Sources say Tabayin, Ye-U and Ayadaw have been pounded by air and by land.
By RFA Burmese
Myanmar’s military pounded the Sagaing townships of Tabayin, Ye-U and Ayadaw with a third day of attacks by air and land, residents and anti-junta fighters said Thursday, following a vow by the junta to restore the embattled region “to its original state.”
Sources in Ye-U township told RFA Burmese that the military used helicopters to strike the village of Kone Thar three separate times on Wednesday after engaging with anti-junta People’s Defense Force paramilitaries and suffering heavy losses.
“They were shooting from two Mi-35 combat helicopters. They mainly fired at places where people were fleeing the war, like monasteries and schools,” said a resident of Kone Thar, who declined to be named for security reasons. “There were many injured.”
“Earlier, there was an armed clash between a local PDF unit and junta forces somewhere between Ywar Meik Thar village and Kone Thar village. About 30 soldiers who got separated from the column were killed in the clash, and that’s when they began the attack from the air.”

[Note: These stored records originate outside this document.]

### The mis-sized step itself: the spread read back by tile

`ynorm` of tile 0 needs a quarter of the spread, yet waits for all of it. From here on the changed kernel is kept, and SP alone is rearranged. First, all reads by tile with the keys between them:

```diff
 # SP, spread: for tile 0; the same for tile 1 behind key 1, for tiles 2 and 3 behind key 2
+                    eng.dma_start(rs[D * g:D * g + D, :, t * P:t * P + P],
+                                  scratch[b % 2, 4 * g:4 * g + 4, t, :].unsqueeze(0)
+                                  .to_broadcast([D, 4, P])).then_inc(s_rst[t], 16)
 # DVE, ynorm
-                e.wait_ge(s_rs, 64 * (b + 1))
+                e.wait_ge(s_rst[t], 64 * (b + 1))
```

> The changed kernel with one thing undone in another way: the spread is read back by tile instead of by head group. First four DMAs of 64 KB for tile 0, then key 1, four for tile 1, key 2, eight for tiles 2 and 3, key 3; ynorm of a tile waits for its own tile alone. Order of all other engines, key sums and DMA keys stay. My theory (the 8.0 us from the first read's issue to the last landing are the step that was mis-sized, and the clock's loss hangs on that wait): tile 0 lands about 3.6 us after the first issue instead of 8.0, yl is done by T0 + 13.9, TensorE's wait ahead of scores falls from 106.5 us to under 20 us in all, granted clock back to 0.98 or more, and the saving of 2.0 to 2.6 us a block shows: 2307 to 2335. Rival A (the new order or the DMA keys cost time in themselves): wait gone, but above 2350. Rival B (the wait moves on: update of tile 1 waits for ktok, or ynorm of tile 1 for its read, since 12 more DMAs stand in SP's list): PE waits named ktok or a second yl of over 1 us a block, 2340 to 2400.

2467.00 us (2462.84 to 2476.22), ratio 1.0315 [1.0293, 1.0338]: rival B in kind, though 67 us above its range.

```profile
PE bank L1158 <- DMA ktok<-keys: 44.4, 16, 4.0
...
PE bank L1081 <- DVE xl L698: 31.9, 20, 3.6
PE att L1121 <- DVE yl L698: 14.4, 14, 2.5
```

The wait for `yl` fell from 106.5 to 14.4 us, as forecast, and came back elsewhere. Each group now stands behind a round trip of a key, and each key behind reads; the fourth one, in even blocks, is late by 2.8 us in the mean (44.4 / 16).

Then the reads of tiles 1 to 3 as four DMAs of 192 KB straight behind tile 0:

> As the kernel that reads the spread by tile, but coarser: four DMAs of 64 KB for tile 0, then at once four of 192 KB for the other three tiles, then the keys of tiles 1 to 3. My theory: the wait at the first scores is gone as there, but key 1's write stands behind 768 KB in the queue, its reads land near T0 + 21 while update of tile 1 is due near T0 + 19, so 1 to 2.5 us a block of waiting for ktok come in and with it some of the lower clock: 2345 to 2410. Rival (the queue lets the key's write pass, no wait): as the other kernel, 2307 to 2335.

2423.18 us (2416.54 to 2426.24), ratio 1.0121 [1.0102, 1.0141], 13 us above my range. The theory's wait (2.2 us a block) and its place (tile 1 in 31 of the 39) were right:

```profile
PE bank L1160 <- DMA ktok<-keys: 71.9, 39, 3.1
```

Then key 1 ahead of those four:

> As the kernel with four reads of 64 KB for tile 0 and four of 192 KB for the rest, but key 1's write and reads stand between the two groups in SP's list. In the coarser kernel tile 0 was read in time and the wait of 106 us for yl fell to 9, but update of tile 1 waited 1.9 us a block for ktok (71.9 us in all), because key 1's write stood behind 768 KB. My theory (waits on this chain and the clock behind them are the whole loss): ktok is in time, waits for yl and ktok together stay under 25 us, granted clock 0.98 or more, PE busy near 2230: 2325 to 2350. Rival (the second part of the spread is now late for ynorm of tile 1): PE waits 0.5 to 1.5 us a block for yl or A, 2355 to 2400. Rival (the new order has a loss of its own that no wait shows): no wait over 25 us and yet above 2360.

The resident said several people were trapped in Kone Thar during the airstrikes and their status remains unclear.
The air raids on Kone Thar followed military attacks from Aug. 8-10 on Su Tat village in nearby Tabayin township, where a resident told RFA his was among around 500 homes destroyed by troop arson.
“The adults are very much depressed. Some women were crying and laughing, going crazy. As for the men, their spirits are quite low. They have lost houses and everything, which they had built with their life savings,” said the resident, speaking on condition of anonymity.
“Everything has turned to ashes. The feeling is indescribable. The army that is supposed to protect the country is burning villages. It is so mean and despicable. It wouldn’t be so bad if they had taken away all the things in the houses. Burning the houses leaves nothing for us.”
The resident said this was the second time that the military had set fire to his village since a raid in June, when 165 homes were razed.
Representatives of the three-township Ayadaw-Myinmu-Chaung-U Revolutionary Alliance of PDF units said eight of their men were killed in a clash when they encountered junta troops near Ayadaw’s Kan Yin village on their way to Myinmu.
Sai Htoo of Ayadaw Township PDF said the deaths were among a number of casualties on both sides during nonstop clashes in recent days.
“The other day, the military killed eight of our men who had joined a meeting with the Ayadaw-Myinmu-Chaung Oo Revolutionary Alliance. They were brutally murdered — put in a car and the car was blown up,” he said.
“There’s been fighting every day lately and there were casualties on both sides. They are attacking us from the ground as well as from above. They’re increasingly relying on airpower.”
Sources in Sagaing told RFA that fighting in the region since Aug. 8 had forced more than 12,000 civilians from nearly two dozen villages to flee their homes.
Attempts by RFA to contact junta Deputy Information Minister Maj. Gen. Zaw Min Tun and the junta’s spokesman in Sagaing Aye Hlaing for comment on the situation in the region went unanswered Thursday.
Region under attack
Earlier this week, junta chief Snr. Gen. Min Aung Hlaing said in an address that Sagaing has seen the most clashes of any region in the country since the military assumed control of Myanmar in a Feb. 1, 2021, coup, with 4,026. He vowed that the military will “restore the region to its original state,” without providing details.
Nay Zin Lat, a former Sagaing lawmaker, said he expects fighting there to intensify now that the military is focusing its efforts on the region.
“I heard that they are sending reinforcements to many townships in Sagaing region that are militarily important,” he said, noting that there has been an uptick in troop movements in Kanbalu township.
“I’m sure the fighting will become more intense very soon. There will be more frequent confrontations. The local civil defense forces will have to protect their families and relatives when junta troops come raiding and burning their villages. The more the troops act [this way], the more confrontations there will be.”
Residents of Sagaing told RFA that internet bandwidth has been reduced and, in some cases, entirely cut off in the region since March of this year.
The United Nations Office for the Coordination of Humanitarian Affairs announced on Aug. 3 that 866,000 people had joined the ranks of Myanmar’s refugees since the coup, bringing the total number to more than 1.2 million, or more than 2% of the country’s population of 54.4 million.
Of the new refugees, some 470,000 were forced to flee their homes in Sagaing, where clashes between junta troops and the armed opposition are among the deadliest and most frequent in the nation.
Translated by Khin Maung Nyane. Written in English by Joshua Lipes.